[Collection entries]
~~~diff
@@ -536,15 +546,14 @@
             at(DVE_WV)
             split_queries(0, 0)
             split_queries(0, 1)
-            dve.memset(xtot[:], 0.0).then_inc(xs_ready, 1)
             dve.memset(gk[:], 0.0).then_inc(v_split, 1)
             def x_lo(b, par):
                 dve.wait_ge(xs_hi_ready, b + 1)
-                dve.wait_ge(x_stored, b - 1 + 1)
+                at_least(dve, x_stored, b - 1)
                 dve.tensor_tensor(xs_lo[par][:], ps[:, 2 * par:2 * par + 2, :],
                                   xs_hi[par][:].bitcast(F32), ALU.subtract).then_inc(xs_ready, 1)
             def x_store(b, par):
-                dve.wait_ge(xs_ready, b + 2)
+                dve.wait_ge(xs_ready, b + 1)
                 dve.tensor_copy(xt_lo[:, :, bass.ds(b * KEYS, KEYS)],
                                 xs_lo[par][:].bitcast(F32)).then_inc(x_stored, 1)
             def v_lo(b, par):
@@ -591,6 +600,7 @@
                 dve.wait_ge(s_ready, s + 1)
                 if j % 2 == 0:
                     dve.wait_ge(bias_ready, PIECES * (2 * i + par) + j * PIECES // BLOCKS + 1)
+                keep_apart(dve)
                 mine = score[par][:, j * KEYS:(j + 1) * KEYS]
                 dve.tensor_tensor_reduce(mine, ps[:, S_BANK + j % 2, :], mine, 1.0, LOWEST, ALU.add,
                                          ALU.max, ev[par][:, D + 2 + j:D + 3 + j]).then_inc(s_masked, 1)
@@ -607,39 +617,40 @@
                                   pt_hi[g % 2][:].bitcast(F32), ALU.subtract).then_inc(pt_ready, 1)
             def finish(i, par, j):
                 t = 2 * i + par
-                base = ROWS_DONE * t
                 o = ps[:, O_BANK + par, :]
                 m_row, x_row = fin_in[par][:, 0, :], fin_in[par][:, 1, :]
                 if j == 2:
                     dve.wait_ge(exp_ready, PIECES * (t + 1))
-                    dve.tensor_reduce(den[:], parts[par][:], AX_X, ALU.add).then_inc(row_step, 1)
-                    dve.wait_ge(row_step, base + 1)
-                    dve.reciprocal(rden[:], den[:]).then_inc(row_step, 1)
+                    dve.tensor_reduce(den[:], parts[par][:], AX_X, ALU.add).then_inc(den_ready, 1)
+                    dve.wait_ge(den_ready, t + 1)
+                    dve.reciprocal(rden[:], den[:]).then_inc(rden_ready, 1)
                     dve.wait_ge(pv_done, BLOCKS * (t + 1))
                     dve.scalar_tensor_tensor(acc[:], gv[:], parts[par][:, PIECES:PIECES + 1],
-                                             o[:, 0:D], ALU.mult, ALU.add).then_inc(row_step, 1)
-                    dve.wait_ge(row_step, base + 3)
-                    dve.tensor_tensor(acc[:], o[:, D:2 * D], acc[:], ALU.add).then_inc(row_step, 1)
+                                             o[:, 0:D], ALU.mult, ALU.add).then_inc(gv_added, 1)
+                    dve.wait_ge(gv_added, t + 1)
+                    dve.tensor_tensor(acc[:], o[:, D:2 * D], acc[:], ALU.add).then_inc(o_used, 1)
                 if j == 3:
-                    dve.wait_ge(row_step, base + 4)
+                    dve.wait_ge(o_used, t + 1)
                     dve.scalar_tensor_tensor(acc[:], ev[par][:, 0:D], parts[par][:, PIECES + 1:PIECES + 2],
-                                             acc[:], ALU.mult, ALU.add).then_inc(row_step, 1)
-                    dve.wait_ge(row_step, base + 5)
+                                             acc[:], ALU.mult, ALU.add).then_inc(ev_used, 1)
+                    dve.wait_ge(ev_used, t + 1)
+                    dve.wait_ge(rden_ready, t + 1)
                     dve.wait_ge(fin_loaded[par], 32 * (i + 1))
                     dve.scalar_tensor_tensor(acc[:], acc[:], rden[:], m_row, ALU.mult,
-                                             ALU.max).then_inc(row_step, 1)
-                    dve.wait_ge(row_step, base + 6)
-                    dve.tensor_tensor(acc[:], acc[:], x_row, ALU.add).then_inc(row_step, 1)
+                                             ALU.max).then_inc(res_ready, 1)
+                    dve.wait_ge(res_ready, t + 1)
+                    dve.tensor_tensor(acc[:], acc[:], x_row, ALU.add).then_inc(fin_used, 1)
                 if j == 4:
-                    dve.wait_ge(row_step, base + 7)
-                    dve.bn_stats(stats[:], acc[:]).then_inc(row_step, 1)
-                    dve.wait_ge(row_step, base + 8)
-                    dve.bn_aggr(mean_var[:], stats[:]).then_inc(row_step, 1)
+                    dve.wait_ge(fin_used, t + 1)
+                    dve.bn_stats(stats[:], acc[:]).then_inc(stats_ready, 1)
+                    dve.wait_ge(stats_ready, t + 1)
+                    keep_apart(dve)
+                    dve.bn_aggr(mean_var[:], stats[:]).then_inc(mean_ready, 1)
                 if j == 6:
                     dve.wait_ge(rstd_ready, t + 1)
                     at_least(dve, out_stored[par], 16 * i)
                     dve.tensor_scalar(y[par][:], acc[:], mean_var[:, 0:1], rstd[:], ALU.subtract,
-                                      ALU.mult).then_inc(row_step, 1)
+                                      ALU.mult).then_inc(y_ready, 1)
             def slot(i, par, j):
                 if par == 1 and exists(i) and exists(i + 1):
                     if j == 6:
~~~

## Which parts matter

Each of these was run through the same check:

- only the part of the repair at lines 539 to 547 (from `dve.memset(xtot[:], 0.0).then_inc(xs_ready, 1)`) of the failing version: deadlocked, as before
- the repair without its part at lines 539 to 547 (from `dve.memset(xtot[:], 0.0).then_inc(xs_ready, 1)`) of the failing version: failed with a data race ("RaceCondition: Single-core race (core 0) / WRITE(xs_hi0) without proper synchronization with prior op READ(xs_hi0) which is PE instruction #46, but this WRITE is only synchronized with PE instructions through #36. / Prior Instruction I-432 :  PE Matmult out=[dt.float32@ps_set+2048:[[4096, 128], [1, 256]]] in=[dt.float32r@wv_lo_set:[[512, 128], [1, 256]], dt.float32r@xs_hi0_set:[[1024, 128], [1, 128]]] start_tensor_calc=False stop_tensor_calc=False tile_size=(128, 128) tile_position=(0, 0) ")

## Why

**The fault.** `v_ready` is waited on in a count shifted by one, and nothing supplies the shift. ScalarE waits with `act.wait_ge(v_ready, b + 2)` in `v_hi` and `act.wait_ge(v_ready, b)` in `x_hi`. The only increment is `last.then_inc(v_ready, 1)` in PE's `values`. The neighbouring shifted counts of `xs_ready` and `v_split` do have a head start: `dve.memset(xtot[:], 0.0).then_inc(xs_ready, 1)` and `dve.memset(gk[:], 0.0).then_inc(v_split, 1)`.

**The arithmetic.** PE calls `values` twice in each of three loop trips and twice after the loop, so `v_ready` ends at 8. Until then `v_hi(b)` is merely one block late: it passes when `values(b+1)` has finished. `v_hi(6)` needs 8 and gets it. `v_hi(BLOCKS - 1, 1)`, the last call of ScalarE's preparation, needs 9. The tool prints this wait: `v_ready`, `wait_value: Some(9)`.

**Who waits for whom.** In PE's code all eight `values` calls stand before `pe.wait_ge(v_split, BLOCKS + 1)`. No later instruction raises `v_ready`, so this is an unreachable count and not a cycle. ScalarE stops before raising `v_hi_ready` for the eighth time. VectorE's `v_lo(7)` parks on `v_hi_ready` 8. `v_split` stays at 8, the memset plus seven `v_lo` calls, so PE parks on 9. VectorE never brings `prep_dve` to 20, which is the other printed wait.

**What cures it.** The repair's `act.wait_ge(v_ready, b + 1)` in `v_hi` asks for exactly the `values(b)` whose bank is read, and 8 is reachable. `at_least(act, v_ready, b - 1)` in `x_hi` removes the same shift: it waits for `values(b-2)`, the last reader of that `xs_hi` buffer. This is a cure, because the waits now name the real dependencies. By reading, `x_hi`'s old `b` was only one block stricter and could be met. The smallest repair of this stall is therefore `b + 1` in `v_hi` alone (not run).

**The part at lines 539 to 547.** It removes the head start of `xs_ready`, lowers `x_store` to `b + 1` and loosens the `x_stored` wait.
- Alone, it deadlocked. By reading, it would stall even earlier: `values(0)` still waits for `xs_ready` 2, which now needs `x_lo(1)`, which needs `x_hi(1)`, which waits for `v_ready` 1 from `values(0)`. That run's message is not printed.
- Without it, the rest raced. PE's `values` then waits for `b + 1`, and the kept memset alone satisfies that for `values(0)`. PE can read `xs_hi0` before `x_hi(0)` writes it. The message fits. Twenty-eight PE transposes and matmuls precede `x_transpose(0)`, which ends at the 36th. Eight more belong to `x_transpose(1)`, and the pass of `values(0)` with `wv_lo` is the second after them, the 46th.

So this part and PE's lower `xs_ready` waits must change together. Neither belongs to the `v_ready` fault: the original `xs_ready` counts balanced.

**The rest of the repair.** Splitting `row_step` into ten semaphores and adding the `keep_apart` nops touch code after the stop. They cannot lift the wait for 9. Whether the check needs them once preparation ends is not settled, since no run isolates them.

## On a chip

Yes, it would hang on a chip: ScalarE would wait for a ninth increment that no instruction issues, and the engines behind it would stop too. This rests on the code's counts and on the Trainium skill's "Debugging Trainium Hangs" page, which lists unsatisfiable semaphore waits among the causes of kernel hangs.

Requirement => Give the lines from the one containing "539 to 547.**" through the end of the entries again, exactly as written and with no other lines.

Solution for this task =>
**The part at lines 539 to 547.** It removes the head start of `xs_ready`, lowers `x_store` to `b + 1` and loosens the `x_stored` wait.
- Alone, it deadlocked. By reading, it would stall even earlier: `values(0)` still waits for `xs_ready` 2, which now needs `x_lo(1)`, which needs `x_hi(1)`, which waits for `v_ready` 1 from `values(0)`. That run's message is not printed.
- Without it, the rest raced. PE's `values` then waits for `b + 1`, and the kept memset alone satisfies that for `values(0)`. PE can read `xs_hi0` before `x_hi(0)` writes it. The message fits. Twenty-eight PE transposes and matmuls precede `x_transpose(0)`, which ends at the 36th. Eight more belong to `x_transpose(1)`, and the pass of `values(0)` with `wv_lo` is the second after them, the 46th.

So this part and PE's lower `xs_ready` waits must change together. Neither belongs to the `v_ready` fault: the original `xs_ready` counts balanced.

**The rest of the repair.** Splitting `row_step` into ten semaphores and adding the `keep_apart` nops touch code after the stop. They cannot lift the wait for 9. Whether the check needs them once preparation ends is not settled, since no run isolates them.

## On a chip

Yes, it would hang on a chip: ScalarE would wait for a ninth increment that no instruction issues, and the engines behind it would stop too. This rests on the code's counts and on the Trainium skill's "Debugging Trainium Hangs" page, which lists unsatisfiable semaphore waits among the causes of kernel hangs.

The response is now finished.